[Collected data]
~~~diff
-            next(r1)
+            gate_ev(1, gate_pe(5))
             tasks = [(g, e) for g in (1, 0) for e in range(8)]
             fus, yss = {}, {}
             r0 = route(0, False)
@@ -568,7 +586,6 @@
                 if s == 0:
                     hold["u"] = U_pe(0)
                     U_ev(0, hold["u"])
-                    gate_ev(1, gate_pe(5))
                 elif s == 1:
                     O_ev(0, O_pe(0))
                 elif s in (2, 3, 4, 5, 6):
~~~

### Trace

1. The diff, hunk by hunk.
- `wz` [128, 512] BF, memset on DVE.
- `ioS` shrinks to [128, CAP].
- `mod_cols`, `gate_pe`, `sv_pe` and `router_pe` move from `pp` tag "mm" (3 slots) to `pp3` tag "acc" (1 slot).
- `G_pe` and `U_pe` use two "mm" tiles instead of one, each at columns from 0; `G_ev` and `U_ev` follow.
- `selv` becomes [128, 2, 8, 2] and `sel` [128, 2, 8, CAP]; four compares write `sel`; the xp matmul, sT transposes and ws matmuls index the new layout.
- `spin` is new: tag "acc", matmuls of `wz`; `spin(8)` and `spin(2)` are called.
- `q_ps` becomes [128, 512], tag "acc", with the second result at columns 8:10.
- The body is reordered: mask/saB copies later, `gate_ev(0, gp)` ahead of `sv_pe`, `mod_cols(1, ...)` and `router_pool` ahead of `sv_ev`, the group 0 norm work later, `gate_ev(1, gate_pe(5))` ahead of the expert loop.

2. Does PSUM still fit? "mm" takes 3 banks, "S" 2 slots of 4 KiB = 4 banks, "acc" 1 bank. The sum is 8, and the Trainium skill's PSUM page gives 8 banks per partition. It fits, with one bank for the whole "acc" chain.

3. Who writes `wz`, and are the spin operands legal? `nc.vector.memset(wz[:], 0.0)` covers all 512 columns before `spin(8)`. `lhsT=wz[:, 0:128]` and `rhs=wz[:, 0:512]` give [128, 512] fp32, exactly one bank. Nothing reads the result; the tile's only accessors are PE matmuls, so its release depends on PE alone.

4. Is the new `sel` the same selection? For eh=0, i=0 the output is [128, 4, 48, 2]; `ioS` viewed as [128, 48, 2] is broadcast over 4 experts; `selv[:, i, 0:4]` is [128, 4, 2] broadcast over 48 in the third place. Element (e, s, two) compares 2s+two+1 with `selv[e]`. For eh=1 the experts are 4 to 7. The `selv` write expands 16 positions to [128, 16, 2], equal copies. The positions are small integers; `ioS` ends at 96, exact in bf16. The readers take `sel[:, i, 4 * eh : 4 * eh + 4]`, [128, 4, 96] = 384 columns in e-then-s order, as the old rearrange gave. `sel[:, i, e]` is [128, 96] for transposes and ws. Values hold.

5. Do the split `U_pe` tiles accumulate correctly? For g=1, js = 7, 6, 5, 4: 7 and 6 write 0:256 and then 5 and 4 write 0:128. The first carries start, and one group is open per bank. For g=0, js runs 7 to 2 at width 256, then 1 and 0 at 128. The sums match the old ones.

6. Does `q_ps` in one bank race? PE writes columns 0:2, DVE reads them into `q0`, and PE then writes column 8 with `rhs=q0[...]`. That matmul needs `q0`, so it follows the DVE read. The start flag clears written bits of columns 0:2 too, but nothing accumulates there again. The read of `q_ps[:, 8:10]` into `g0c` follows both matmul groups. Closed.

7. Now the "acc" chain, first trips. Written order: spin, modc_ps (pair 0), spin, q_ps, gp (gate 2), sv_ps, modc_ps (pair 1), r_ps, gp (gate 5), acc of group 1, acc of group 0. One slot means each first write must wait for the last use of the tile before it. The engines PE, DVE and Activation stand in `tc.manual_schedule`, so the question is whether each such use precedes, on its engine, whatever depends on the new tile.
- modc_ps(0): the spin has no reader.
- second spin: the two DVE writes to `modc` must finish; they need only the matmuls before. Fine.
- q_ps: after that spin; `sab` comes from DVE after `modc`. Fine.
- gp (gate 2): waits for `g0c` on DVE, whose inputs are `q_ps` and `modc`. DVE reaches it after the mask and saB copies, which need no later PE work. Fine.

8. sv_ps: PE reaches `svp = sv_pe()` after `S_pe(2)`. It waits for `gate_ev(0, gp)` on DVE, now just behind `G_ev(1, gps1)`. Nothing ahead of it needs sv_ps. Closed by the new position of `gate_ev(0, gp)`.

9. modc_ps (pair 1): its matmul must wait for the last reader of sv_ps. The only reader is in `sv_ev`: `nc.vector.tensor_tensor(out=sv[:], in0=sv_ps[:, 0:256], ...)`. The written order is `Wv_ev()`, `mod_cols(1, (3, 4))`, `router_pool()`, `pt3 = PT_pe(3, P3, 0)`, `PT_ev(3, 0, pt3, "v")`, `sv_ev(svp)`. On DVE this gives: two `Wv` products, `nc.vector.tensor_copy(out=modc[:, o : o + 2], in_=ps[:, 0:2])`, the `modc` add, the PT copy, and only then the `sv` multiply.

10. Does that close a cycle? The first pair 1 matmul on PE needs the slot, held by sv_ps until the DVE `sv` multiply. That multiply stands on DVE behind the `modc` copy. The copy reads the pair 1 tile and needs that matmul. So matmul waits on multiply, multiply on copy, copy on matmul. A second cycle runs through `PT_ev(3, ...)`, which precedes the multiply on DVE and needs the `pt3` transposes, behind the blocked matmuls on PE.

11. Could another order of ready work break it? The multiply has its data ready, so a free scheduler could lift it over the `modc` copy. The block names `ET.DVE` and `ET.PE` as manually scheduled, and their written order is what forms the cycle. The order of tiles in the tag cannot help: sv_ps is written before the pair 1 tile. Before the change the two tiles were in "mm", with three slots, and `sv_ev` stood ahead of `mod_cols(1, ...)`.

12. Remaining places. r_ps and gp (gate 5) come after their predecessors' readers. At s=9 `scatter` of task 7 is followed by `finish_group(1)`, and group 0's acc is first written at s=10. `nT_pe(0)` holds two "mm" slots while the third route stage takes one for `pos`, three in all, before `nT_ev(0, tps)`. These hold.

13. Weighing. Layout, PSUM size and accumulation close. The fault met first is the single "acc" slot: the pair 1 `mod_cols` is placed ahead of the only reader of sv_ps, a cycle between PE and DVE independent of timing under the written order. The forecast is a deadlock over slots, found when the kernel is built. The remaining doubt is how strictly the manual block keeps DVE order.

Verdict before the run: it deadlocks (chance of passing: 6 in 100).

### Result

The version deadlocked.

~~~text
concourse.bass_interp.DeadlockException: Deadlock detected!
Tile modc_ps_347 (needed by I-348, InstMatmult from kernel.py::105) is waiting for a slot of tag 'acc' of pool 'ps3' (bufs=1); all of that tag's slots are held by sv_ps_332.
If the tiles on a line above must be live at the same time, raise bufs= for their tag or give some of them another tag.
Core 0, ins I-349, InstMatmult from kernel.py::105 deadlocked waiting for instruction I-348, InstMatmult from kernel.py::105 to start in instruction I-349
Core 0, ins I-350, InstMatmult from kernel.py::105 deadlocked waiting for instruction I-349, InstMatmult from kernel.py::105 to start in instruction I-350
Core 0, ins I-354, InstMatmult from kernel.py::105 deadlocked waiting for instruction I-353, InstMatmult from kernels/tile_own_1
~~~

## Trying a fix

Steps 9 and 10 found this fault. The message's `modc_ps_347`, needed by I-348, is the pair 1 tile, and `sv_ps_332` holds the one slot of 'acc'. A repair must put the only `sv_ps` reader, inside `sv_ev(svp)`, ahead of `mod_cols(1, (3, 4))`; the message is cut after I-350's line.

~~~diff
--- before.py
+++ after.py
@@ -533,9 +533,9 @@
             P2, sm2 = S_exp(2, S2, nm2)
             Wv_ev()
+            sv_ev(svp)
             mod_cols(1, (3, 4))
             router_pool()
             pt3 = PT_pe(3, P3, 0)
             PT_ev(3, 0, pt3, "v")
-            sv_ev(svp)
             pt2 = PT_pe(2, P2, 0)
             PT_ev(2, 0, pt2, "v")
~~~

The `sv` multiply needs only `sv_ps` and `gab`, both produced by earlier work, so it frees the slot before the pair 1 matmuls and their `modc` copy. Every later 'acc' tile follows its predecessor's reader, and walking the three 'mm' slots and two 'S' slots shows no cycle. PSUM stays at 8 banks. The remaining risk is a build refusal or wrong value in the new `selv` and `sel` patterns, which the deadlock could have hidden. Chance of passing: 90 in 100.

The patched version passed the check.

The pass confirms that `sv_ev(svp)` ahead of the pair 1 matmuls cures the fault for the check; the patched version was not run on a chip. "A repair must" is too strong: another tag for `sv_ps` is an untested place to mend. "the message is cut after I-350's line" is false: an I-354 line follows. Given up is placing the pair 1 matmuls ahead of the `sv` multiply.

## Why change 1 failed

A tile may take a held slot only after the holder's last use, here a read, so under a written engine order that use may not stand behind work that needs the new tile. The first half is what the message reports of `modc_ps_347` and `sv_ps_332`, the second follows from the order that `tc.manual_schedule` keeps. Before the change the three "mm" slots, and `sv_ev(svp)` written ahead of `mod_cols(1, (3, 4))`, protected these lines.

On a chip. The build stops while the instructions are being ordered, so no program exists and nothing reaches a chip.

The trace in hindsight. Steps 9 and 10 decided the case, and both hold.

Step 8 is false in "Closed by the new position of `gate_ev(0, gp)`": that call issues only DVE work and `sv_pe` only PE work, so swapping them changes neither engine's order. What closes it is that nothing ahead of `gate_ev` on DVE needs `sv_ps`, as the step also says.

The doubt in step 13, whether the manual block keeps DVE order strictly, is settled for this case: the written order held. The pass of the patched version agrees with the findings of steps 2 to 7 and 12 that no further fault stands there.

Exercise objective:
Using the data above, reproduce exactly the lines from the line that contains "is new: tag" through the line that contains "2. Does PSUM", including both.

Result of the exercise:
- `spin` is new: tag "acc", matmuls of `wz`; `spin(8)` and `spin(2)` are called.
- `q_ps` becomes [128, 512], tag "acc", with the second result at columns 8:10.
- The body is reordered: mask/saB copies later, `gate_ev(0, gp)` ahead of `sv_pe`, `mod_cols(1, ...)` and `router_pool` ahead of `sv_ev`, the group 0 norm work later, `gate_ev(1, gate_pe(5))` ahead of the expert loop.

2. Does PSUM still fit? "mm" takes 3 banks, "S" 2 slots of 4 KiB = 4 banks, "acc" 1 bank. The sum is 8, and the Trainium skill's PSUM page gives 8 banks per partition. It fits, with one bank for the whole "acc" chain.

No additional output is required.